With rumors of updated 101 examination guidelines circulating , Andrei Iancu, Director of the United States Patent and Trademark Office, provided his opinion on the rocky terrain of patent subject matter eligibility in his remarks at the Intellectual Property Owners Association’s 46th Annual Meeting on September 24, 2018. He explained some problems he sees with the law of 101:

Let me put this in my own words: How can a claim be novel enough to pass 102 and nonobvious enough to pass 103, yet lack an “inventive concept” and therefore fail 101? Or, how can a claim be concrete enough so that one of skill in the art can make it without undue experimentation, and pass 112, yet abstract enough to fail 101? How can something concrete be abstract? These problems confound the most sophisticated practitioners in our patent system. People simply don’t know how to draw these distinctions. If something is not inventive, then invalidate it under 102 or 103. If something is indefinite, or too broad to be fully enabled or described, then invalidate it under 112.

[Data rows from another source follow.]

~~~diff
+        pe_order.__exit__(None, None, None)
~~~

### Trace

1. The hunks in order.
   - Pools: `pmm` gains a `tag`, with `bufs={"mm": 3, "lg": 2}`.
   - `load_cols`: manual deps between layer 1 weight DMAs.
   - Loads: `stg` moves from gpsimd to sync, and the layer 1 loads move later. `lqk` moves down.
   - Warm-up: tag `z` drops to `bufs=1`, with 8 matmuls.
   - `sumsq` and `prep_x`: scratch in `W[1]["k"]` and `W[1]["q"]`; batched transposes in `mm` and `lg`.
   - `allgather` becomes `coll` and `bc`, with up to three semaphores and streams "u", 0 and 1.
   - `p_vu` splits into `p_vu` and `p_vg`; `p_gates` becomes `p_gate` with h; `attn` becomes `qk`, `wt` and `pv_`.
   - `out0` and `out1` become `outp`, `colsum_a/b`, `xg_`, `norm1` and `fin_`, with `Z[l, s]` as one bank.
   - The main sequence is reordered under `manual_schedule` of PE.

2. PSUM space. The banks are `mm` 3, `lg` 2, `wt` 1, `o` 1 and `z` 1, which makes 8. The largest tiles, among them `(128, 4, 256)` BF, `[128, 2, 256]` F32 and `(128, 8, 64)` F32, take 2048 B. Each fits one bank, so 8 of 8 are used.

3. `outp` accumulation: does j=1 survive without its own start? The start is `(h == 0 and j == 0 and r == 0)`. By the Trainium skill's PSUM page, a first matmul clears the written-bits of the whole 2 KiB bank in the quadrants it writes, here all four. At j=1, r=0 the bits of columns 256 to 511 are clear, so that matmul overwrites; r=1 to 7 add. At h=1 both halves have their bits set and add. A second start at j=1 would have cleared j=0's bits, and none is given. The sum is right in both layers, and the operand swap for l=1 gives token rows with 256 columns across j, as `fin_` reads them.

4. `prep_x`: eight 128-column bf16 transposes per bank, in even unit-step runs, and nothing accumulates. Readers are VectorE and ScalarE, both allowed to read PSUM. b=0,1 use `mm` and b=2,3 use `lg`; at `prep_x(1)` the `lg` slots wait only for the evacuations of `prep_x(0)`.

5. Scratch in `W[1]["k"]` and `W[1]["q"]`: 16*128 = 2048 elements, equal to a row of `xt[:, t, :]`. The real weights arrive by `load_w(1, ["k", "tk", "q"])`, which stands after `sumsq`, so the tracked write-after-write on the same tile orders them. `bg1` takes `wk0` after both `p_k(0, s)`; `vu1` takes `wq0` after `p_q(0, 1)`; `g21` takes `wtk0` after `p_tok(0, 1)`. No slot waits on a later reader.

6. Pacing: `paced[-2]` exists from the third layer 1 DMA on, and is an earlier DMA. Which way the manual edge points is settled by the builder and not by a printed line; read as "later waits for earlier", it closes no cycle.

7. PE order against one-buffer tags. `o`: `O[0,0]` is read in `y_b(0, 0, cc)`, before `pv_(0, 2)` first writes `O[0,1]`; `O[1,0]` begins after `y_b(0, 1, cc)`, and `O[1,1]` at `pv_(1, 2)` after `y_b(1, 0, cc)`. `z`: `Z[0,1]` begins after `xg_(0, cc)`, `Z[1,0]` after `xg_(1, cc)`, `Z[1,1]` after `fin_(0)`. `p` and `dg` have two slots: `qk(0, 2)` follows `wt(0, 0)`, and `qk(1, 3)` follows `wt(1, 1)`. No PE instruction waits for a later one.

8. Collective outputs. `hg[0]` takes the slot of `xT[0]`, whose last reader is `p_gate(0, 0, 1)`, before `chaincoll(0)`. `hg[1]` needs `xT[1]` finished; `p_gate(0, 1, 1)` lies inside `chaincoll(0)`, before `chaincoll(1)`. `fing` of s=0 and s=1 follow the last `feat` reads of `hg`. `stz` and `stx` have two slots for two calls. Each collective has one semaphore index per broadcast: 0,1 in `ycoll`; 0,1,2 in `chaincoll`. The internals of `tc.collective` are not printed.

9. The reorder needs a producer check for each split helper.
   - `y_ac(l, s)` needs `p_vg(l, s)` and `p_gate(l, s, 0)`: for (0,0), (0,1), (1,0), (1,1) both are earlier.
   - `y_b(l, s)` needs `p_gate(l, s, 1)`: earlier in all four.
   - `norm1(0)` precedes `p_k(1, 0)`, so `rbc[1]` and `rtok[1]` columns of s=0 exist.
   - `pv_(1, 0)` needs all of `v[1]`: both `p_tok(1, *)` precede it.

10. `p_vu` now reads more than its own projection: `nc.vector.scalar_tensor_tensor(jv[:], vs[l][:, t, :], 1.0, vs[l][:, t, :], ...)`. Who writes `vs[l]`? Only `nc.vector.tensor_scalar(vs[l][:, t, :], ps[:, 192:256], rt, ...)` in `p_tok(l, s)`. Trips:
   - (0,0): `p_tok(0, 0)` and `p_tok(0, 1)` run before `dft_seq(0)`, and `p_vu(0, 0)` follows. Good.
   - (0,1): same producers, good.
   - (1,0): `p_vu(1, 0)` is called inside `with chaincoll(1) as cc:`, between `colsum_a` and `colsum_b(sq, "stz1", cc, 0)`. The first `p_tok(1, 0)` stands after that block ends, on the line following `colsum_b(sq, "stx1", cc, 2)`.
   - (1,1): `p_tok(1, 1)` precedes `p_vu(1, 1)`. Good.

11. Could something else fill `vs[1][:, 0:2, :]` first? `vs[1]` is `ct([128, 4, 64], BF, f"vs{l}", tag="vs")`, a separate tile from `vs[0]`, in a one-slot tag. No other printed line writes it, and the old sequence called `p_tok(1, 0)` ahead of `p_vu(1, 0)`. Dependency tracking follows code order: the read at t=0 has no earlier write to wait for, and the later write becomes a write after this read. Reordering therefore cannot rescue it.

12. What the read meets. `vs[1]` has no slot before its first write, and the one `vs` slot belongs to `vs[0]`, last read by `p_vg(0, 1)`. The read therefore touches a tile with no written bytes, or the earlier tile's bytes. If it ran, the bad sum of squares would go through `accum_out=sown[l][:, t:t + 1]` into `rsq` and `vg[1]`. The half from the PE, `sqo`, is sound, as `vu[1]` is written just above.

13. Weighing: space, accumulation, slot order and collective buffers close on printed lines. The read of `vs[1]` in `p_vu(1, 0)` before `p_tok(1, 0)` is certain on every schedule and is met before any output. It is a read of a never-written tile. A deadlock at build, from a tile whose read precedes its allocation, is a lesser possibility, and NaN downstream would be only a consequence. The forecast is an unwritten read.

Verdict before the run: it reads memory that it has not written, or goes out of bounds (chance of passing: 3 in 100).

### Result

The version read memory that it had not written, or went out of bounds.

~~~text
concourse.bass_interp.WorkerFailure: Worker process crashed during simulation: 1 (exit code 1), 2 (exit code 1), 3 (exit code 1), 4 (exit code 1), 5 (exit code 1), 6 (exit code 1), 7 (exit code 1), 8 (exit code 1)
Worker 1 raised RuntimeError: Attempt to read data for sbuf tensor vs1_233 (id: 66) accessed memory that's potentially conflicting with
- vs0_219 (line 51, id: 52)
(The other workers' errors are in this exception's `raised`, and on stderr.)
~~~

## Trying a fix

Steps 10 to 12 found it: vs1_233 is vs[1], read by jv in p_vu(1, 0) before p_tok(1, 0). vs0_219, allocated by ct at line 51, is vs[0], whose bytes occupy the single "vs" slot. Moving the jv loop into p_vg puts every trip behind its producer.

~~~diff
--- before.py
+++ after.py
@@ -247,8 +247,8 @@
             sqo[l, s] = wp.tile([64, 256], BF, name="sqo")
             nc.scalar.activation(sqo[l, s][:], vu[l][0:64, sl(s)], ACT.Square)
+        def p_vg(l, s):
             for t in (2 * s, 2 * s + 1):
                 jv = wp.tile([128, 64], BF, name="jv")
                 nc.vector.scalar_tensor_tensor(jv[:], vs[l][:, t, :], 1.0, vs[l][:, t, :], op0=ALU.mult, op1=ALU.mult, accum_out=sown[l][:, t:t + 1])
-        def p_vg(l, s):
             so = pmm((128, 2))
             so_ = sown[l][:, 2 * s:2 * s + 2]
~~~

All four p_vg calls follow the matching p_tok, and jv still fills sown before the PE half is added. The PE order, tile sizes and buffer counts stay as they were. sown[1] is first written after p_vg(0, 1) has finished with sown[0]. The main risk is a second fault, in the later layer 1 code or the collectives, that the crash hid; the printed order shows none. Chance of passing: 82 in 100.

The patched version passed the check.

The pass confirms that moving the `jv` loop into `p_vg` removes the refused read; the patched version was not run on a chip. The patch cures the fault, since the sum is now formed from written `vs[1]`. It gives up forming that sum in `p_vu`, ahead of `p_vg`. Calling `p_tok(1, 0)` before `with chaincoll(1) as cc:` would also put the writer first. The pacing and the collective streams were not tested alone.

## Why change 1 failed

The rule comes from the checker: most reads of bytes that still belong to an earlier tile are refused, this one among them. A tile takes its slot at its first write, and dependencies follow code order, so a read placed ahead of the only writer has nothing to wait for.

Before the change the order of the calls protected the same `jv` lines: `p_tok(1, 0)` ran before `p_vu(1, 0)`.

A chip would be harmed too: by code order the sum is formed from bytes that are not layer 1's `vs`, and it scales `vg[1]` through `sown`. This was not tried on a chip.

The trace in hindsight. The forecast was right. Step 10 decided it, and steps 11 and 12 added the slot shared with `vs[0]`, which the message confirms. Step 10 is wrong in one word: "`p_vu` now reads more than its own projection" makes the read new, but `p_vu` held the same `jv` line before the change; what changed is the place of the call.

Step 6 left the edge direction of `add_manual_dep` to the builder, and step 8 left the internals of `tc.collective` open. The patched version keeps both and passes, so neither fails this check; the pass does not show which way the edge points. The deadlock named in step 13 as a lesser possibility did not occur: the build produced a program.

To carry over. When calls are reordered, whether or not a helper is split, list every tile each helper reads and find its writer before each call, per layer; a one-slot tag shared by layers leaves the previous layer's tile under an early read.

To further simplify application of 35 U.S.C. §101, Director Iancu proposed a “synthesis” of previously identified abstract ideas into just three categories:

  • Mathematical concepts like mathematical relationships, formulas, and calculations
  • Certain methods of organizing human interactions, such as fundamental economic practices, commercial and legal interactions, managing relationships or interactions between people, and advertising, marketing, and sales activities; and
  • Mental processes, which are concepts performed in the human mind, such as forming an observation, evaluation, judgment, or opinion.

With reference to the “directed to” requirement in the first step of the 101 analysis, Director Iancu proposes new guidance clarifying that Supreme Court Jurisprudence “effectively allows claims that include otherwise excluded matter as long as that matter is integrated into a practical application.” He explains that a practical application can include “a useful article of commerce or manufacture,” citing to a prior Supreme Court decision, Le Roy v. Tathem.

In the authors’ view, development of updated Patent Office examination procedures that incorporate Director Iancu’s suggestions should provide a more consistent and predictable standard for determining whether claims are “directed to” a prohibited category, which would ultimately benefit the economy.